Exercise -
Below are the records; pull every line that includes "zeros".

Source records:
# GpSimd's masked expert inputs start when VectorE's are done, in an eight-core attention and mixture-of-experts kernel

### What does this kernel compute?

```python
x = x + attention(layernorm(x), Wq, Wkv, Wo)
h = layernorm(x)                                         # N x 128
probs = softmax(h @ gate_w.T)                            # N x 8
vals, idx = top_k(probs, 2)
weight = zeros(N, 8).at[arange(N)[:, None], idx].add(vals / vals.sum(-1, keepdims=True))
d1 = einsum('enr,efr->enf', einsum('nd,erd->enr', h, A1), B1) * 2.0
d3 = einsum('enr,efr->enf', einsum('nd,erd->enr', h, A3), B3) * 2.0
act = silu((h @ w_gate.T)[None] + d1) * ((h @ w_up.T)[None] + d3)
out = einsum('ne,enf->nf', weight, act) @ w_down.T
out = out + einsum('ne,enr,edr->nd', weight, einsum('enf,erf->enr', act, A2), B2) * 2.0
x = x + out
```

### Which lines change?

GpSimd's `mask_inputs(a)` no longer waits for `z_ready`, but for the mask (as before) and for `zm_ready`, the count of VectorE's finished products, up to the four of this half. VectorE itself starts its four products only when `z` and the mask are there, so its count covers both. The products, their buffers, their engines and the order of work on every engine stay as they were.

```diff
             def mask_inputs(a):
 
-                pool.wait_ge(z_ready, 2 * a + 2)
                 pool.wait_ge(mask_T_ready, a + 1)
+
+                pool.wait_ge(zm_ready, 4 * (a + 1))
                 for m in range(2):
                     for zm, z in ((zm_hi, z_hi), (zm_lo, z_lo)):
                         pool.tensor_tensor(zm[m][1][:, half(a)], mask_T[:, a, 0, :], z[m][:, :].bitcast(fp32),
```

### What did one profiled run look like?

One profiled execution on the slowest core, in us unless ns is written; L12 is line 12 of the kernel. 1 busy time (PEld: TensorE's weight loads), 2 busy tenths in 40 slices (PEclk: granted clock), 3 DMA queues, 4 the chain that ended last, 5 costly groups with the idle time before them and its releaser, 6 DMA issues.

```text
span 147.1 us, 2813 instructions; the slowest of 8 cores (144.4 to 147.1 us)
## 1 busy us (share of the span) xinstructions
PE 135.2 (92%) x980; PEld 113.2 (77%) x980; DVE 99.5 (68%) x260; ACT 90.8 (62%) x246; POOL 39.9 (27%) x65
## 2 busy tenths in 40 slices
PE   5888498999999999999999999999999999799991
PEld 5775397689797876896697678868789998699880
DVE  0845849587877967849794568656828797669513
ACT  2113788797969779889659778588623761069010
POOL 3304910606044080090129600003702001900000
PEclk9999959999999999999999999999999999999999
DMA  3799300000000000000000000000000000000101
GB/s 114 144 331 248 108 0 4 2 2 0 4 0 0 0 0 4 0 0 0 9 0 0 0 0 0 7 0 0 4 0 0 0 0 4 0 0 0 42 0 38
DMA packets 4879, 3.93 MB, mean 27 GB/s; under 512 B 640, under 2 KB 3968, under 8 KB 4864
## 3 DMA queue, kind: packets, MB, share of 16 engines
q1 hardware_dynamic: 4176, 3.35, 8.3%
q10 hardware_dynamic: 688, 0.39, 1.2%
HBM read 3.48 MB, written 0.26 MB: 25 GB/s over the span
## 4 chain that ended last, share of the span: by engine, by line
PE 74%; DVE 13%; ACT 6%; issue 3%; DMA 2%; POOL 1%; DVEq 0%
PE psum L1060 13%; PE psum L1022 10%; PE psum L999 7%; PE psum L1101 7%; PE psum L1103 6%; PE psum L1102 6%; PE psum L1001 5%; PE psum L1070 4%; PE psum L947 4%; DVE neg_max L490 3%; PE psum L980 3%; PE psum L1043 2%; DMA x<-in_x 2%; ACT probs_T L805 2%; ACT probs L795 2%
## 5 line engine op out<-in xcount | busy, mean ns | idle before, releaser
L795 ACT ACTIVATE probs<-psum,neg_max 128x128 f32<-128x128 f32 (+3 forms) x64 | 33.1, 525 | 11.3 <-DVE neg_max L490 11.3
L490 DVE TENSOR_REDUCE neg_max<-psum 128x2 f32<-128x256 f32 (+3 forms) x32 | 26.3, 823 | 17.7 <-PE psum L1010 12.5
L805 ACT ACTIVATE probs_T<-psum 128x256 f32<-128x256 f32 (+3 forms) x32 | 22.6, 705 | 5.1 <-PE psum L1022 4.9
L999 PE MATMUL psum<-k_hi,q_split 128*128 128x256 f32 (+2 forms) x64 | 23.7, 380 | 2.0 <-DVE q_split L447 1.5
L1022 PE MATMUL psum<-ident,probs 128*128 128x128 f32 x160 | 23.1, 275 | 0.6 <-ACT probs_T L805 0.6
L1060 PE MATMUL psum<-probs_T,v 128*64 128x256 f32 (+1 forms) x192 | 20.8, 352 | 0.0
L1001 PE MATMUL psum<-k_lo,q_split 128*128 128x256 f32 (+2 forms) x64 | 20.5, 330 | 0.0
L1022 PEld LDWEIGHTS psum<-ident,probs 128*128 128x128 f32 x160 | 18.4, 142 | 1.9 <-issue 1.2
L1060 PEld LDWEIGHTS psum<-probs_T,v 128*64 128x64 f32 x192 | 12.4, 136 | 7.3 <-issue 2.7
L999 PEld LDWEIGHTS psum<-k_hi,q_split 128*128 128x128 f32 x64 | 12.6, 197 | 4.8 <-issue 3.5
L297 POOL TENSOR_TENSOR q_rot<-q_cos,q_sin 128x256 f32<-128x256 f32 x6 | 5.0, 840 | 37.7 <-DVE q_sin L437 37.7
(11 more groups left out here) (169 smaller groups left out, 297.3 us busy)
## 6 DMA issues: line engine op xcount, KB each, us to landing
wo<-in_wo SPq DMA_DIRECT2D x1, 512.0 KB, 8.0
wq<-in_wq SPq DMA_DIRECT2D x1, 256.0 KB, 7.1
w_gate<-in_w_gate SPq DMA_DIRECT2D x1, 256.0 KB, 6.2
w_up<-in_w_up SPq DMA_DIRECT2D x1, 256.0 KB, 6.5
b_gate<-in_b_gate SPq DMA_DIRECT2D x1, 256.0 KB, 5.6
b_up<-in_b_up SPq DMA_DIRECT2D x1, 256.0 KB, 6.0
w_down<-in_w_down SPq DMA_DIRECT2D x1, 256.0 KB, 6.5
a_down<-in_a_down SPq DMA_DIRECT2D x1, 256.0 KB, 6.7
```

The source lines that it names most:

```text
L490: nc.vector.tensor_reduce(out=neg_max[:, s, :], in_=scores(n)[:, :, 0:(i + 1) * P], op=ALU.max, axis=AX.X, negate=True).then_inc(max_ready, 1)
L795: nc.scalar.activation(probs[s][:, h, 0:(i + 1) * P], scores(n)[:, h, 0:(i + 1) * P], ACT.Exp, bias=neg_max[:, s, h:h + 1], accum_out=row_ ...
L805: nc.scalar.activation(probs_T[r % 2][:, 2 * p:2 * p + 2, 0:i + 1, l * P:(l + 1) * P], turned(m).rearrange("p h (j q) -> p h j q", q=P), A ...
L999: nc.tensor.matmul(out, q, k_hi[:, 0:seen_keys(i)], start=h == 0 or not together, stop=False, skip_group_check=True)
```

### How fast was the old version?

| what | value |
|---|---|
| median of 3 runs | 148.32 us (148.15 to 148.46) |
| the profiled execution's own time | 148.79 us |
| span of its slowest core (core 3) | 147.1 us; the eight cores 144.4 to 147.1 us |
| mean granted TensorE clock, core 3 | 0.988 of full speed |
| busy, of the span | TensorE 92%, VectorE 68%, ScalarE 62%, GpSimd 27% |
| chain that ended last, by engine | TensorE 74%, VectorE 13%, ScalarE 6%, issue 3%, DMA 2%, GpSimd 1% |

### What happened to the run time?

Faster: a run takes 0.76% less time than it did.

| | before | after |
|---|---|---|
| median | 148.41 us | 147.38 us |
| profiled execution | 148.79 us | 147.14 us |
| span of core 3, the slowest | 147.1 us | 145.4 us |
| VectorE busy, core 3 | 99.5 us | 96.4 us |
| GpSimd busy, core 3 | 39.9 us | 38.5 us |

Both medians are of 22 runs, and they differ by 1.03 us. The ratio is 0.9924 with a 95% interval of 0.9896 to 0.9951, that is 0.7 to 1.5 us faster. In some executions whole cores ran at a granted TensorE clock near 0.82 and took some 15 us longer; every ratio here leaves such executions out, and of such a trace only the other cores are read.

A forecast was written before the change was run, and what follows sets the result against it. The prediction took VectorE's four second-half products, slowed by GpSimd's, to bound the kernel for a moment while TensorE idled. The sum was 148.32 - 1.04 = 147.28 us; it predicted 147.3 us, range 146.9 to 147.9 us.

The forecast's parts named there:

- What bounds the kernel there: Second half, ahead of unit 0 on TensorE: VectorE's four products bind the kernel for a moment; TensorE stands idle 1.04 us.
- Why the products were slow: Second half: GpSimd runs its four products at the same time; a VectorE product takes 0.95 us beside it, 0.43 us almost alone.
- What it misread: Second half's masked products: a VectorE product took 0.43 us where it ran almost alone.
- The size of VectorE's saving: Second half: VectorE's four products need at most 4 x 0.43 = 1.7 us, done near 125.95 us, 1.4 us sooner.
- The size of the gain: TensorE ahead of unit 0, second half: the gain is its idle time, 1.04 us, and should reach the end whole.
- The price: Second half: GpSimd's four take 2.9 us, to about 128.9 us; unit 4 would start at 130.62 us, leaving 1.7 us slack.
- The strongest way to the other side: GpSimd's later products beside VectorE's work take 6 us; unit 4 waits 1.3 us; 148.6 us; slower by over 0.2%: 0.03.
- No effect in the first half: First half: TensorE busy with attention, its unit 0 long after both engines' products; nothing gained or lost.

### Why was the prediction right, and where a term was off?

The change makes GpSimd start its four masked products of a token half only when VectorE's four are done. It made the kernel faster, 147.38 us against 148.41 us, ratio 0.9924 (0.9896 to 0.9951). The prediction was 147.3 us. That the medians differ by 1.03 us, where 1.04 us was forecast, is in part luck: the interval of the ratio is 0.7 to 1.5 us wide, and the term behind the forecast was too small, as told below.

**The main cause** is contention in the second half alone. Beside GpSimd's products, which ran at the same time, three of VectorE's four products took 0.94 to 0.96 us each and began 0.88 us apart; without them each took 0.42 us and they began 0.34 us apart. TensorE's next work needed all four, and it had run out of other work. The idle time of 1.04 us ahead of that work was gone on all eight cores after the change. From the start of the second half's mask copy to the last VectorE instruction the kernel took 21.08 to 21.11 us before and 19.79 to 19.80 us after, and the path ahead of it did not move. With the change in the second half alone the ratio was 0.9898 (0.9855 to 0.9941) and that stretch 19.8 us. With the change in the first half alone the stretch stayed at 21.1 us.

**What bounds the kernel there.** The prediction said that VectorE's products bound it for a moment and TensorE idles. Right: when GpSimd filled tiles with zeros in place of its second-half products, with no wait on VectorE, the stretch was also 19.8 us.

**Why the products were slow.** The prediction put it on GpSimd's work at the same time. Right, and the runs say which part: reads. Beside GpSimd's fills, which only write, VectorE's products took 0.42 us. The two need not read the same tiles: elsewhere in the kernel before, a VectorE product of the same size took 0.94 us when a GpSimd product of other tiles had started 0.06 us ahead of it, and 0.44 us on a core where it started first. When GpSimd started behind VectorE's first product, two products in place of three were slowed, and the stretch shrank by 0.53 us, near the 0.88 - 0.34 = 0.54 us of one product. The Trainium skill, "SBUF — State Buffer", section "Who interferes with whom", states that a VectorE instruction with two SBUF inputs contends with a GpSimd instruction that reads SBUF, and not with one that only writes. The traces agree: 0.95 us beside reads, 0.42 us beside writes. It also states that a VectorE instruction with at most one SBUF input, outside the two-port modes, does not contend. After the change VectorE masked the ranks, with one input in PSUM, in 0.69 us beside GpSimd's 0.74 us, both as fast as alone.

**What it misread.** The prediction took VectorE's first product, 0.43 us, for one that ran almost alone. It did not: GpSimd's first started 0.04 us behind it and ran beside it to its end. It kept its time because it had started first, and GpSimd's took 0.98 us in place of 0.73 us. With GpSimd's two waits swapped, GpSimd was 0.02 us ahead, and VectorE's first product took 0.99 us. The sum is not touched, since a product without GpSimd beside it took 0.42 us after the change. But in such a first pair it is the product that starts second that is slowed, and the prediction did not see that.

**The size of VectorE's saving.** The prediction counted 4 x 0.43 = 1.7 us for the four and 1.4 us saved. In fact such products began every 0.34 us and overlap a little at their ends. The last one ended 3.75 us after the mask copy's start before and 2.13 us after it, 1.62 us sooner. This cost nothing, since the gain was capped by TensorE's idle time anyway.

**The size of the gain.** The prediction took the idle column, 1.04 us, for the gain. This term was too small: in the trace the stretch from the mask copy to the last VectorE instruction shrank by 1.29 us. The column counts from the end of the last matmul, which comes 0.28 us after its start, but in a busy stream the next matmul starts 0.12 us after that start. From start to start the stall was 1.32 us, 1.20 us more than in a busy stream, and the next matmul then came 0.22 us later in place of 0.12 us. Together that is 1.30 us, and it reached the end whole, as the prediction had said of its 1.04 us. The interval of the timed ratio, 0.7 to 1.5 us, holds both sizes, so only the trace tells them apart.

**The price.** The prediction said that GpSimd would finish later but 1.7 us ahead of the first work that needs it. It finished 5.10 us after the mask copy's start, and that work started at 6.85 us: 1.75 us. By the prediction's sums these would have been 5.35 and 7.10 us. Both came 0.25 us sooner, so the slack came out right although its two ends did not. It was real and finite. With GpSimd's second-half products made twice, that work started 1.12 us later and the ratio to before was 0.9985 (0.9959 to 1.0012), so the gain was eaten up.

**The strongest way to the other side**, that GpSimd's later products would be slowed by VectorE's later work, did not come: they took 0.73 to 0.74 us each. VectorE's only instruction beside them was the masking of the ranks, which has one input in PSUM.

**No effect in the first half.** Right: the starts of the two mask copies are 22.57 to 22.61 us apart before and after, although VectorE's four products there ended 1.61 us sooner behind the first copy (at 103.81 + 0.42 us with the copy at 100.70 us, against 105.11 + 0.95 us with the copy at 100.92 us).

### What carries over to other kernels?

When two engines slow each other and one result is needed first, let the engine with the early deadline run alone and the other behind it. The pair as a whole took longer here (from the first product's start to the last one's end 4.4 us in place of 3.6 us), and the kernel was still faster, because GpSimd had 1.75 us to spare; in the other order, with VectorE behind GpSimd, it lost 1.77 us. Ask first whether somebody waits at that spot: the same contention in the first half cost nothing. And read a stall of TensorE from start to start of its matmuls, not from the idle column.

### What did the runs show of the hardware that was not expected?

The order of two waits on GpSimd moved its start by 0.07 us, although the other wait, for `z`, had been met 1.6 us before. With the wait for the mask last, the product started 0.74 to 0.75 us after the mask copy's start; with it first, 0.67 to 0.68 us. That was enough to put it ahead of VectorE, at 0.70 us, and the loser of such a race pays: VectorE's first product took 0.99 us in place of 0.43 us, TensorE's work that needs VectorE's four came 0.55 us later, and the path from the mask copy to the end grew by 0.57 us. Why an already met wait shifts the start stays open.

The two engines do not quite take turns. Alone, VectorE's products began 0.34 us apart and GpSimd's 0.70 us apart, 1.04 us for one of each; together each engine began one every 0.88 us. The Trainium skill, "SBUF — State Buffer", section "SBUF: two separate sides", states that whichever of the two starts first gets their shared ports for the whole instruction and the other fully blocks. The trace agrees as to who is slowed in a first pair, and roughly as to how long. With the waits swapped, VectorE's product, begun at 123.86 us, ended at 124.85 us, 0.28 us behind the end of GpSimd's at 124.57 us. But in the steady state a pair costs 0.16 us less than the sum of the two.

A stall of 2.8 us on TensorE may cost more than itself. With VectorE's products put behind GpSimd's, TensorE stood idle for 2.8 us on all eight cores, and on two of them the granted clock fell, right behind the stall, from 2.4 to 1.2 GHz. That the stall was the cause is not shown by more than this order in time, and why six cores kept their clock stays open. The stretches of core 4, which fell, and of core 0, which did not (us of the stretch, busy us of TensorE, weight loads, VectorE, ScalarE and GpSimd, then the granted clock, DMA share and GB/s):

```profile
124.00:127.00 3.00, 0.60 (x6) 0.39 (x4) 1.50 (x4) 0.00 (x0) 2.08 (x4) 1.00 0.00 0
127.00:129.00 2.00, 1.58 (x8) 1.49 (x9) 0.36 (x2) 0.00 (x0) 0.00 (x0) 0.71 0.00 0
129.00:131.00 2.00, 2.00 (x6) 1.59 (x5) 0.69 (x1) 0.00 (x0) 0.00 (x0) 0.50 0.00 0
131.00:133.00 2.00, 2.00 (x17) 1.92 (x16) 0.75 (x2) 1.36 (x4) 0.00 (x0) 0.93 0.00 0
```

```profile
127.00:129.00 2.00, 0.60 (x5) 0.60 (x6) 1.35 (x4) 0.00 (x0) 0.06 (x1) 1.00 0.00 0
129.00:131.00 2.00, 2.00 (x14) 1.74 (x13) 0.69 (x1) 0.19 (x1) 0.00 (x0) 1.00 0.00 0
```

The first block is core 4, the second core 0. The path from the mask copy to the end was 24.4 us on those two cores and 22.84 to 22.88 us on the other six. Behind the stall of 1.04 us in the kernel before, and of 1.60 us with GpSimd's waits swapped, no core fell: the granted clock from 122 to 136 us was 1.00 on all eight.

Result of the task -
weight = zeros(N, 8).at[arange(N)[:, None], idx].add(vals / vals.sum(-1, keepdims=True))
**What bounds the kernel there.** The prediction said that VectorE's products bound it for a moment and TensorE idles. Right: when GpSimd filled tiles with zeros in place of its second-half products, with no wait on VectorE, the stretch was also 19.8 us.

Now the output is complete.